Simplifying computational biology (for people building life sciences companies and products)
Computational Biologists, Bioinformaticians, and Bioinformatics Scientists encompass a highly diverse group of people and skill sets. As a founder or leader, how do you sort through the wide spectrum of skills, training, and experience to find the right technical experts who can execute efficiently and also fit with your company’s mission and culture?
Recruiters can help somewhat, but even if you have a strong stack of resumes, there’s often a jigsaw puzzle of interrelated tasks or deliverables that founders need to solve for to build a high-performance team. At a minimum, you want someone who can do computational analysis of large and complex data, write good code, and communicate clearly with their teammates. What else do you need, and how many distinct functions or skill sets are involved in building your product or platform?
I enjoy helping founders figure out what their puzzle looks like and how to put the pieces together. For example, for a therapeutics startup I recently worked with, a lot of the early conversation was around questions like: Do you mostly need to analyze large data sets using established tools and methods to identify targets? Or will your drug discovery platform have some novel computational methods baked into it? The answers to such questions can get you on the path to finding the right people for your nascent team. They can also be critical to your company’s value proposition and chances of securing future funding.

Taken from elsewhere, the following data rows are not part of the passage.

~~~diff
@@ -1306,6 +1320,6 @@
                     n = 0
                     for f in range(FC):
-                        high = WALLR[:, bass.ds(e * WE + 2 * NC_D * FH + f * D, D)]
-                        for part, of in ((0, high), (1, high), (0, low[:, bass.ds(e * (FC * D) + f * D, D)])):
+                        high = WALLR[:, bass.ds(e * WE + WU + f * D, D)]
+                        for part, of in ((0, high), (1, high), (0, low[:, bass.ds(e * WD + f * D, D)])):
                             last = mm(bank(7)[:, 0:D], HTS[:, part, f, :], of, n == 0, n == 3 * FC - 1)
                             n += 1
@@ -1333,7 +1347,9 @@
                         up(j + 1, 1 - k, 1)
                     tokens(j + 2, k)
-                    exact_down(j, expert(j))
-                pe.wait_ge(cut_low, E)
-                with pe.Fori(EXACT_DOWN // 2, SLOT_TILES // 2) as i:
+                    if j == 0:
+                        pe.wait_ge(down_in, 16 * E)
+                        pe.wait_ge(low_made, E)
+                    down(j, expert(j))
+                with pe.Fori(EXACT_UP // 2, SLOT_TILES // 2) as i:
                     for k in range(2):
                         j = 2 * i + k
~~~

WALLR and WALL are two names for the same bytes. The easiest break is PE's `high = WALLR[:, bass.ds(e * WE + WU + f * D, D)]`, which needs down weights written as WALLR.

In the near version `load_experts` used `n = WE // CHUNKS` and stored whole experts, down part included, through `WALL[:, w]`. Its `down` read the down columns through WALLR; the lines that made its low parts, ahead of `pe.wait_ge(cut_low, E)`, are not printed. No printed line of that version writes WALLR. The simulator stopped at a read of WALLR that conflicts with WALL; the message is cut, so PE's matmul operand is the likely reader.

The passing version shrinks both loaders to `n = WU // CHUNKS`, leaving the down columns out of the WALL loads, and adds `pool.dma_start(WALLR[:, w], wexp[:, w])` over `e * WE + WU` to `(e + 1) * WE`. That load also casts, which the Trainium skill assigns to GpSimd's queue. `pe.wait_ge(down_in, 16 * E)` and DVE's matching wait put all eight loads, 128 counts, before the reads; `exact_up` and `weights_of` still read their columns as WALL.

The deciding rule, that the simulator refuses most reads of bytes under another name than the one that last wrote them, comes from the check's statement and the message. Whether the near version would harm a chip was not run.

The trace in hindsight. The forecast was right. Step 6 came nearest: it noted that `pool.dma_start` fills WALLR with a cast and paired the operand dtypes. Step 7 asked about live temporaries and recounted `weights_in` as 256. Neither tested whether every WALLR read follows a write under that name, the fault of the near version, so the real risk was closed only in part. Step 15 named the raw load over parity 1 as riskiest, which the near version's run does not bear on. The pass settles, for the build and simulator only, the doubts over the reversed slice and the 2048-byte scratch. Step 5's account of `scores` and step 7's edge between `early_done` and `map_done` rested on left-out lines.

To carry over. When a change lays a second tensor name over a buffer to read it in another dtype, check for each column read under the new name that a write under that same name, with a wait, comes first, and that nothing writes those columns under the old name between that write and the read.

Here are some guidelines that I like to use when working with founders or biotech leaders who are building a computational team. To clarify and simplify the team building process, I like to think of Computational Biology* as a collection of subdisciplines or job functions** within a company:
Figure 1. Four pillars of applied computational biology: subdisciplines that equate to recurring job functions in a company.
Core Science
Data Analysis
Algorithm Development
Software & Data Engineering
Now we can ask, How does each of these potential job functions fit with what you’re trying to build? (Note that I am not saying that a company needs a “Data Analysis” department per se, just that this is a recurring job function that needs to be carefully considered. There also aren’t necessarily hard lines between these functions, they can and do overlap in practice.)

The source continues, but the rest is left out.